Sep 18, 2017 10:17AM ● Published by DigMB Staff

Jan Dennis came to Manhattan Beach 56 years ago from a town in Connecticut that was rich in history. While here, she began to wonder about the history of our city, only to be frustrated to find few answers.

As mayor some 30 years ago, Dennis found herself frequently saying "someone ought to write a history" of Manhattan Beach. Finally, a colleague said: "You want a book, go write it!"

So she did. And now Dennis has just completed her eighth book on Manhattan Beach history, "A Thread in the Tapestry: A History of Sepulveda Blvd. in Manhattan Beach."

Sunday afternoon, Dennis spoke to an intimate group, including current Mayor David Lesser, at pages: a bookstore downtown, sprinkling in personal anecdotes along with tales from her new Sepulveda Blvd. treatise.

While the book is ostensibly about a road, it's chock full of characters – especially women prominent in our city's early history.

For instance, Mrs. Clara Auchmoody, who owned property running from 1st to 6th St. east of Sepulveda, was a driving force behind the eventual paving of Sepulveda, which was just a dirt road for the city's first decades.

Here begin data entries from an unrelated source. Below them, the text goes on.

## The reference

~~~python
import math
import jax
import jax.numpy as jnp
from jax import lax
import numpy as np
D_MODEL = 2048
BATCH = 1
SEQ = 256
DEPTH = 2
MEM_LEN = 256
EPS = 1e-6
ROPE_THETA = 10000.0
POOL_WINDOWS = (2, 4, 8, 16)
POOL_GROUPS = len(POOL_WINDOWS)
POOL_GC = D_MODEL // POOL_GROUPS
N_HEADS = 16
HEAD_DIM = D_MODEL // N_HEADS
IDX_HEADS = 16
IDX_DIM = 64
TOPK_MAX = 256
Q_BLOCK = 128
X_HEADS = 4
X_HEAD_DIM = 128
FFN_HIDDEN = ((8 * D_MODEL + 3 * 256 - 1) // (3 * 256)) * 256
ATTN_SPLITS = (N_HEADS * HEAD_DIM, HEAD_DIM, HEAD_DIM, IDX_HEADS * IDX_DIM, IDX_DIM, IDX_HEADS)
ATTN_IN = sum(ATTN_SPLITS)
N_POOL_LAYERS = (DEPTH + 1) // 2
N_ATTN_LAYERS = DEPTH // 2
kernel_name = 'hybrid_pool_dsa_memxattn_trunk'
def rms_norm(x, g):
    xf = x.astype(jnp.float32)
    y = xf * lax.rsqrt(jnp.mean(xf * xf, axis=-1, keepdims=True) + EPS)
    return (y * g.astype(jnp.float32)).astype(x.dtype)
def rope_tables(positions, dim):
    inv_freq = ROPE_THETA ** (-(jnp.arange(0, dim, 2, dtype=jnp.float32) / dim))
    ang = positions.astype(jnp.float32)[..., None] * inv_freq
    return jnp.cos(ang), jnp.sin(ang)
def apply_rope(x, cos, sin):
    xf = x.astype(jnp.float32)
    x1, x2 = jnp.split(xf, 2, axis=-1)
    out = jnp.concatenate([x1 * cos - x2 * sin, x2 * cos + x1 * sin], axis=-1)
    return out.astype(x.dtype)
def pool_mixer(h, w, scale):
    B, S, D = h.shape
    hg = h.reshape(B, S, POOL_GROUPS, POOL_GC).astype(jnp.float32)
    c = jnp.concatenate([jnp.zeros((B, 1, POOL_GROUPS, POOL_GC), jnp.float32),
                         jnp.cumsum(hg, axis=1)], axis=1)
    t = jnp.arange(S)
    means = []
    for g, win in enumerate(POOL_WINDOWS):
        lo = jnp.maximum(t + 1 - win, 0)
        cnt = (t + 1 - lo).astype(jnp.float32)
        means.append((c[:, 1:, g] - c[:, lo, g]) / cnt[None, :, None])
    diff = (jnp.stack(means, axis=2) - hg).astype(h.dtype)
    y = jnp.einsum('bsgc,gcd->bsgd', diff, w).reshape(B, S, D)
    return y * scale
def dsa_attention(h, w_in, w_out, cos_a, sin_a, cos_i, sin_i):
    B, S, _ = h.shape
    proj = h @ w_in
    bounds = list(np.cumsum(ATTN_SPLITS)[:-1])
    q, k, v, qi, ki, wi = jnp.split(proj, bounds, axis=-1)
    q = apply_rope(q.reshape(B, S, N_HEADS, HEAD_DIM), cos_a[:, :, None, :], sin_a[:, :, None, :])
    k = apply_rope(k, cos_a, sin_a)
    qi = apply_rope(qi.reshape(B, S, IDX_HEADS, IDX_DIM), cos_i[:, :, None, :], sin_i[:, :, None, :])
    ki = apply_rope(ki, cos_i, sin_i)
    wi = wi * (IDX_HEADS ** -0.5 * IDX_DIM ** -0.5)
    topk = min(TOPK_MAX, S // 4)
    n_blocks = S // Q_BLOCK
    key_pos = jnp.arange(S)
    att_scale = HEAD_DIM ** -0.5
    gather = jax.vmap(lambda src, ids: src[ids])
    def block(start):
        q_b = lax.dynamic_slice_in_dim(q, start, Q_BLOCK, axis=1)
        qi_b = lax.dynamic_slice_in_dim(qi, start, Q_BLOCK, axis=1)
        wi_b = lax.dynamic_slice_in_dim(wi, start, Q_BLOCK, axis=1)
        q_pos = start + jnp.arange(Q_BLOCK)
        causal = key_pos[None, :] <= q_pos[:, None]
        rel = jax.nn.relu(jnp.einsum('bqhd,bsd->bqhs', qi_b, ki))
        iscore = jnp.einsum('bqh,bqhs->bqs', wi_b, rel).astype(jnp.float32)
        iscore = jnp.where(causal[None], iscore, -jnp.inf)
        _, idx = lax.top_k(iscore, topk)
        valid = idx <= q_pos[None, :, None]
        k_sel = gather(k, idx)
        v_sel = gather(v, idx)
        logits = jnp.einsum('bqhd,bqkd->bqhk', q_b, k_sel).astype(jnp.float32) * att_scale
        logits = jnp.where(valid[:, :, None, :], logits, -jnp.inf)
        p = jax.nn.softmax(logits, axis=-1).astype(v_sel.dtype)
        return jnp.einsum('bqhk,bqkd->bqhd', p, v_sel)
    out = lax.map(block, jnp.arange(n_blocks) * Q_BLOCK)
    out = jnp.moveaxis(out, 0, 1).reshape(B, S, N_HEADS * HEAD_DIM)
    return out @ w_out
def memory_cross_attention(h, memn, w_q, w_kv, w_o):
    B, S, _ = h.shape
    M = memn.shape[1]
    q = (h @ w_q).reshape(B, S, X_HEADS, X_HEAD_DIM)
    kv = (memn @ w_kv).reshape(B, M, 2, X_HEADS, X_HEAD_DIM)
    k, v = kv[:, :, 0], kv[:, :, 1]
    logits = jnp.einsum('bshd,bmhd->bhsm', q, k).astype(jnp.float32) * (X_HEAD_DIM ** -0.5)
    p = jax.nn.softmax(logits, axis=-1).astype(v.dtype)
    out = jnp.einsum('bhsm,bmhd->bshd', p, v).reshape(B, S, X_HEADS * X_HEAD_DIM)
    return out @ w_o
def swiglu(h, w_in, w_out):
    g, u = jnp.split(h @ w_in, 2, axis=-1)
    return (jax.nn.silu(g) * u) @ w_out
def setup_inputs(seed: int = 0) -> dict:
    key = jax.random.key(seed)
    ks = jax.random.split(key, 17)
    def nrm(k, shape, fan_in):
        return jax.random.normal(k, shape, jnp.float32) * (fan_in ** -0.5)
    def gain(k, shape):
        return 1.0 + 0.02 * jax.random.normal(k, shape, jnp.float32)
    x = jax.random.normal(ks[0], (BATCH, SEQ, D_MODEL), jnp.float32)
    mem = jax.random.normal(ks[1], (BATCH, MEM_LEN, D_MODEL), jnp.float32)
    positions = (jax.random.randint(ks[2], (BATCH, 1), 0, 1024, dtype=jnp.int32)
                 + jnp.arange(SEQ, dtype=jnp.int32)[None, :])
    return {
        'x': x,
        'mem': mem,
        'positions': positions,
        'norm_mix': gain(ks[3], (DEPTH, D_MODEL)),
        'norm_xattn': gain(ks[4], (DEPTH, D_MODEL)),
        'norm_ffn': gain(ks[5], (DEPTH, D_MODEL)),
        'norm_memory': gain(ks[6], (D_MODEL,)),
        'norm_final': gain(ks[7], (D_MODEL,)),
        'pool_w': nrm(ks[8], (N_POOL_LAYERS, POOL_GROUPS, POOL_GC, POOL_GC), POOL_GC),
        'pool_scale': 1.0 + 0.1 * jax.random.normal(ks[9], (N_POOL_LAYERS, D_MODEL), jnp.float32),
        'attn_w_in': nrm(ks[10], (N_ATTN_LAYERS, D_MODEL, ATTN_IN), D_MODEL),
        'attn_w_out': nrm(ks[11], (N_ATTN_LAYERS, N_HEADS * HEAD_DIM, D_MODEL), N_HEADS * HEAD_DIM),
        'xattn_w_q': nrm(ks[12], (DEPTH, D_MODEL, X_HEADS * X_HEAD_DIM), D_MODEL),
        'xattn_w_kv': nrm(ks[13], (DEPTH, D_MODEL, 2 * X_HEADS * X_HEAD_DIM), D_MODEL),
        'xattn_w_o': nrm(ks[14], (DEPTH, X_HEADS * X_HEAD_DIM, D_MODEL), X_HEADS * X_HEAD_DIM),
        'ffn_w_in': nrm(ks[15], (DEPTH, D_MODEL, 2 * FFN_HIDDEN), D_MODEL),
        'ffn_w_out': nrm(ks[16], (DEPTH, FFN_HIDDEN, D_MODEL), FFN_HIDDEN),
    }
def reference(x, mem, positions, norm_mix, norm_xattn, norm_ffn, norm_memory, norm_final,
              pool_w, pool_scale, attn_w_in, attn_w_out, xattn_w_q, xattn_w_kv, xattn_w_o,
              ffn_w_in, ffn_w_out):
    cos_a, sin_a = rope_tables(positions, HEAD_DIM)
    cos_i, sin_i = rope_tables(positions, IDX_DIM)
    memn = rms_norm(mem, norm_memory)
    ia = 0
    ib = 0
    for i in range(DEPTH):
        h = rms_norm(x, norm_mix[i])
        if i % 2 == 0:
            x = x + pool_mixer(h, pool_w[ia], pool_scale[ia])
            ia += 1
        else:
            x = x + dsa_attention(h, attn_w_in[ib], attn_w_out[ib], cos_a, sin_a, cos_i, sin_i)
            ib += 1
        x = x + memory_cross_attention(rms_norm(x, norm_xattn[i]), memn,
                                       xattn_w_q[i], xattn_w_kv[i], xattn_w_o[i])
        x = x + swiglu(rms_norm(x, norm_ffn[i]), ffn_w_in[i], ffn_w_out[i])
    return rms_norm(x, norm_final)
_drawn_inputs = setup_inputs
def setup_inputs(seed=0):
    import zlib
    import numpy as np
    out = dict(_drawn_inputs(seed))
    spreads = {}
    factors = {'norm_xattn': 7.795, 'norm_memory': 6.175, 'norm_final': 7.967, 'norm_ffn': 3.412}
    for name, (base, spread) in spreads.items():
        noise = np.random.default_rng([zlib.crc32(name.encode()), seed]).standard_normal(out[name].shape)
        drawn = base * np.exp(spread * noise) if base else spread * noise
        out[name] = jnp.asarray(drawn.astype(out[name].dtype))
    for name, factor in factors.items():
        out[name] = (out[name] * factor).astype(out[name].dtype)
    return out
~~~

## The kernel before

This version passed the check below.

Mrs. Auchmoody was a colorful and contentious character, operating a goat farm on some of her land (giving it the name "goat hill," which remains today in the name of a small shopping center), fighting the city over water rights and, ultimately, pushing through a plan to widen Sepulveda. Mrs. Auchmoody and other property owners along Sepulveda surrendered 10 feet of their property to encourage the building out of the road as a major thoroughfare.

What Auchmoody and others didn't quite expect at the time was for Sepulveda to become a commercial corridor, Dennis said. They largely wished to build housing along the road, with the idea that commercial activity would be focused in downtown Manhattan Beach and along the road now known as Aviation Blvd.

The full road that came to be Sepulveda began in Long Beach, continued west toward Redondo Beach, and shifted north through Hermosa, Manhattan and El Segundo, all the way up to the Valley. While sections have been renamed or slightly shifted, Manhattan Beach's segment has retained its historical name.

Sunday, Dennis gave a glimpse of the way Manhattan Beach grew from a seaside vacation community to more of a self-sustaining city.

Initial development was all by the water – but not too close, due to fears of "tidal waves" – and the town was entirely dependent on groceries and supplies coming in by rail. Soon, however, farmers saw the opportunity to develop East Manhattan Beach by growing crops and raising animals, eventually making East Manhattan "the breadbasket of Manhattan Beach." There were even farmers raising minks, foxes and chinchillas for their pelts.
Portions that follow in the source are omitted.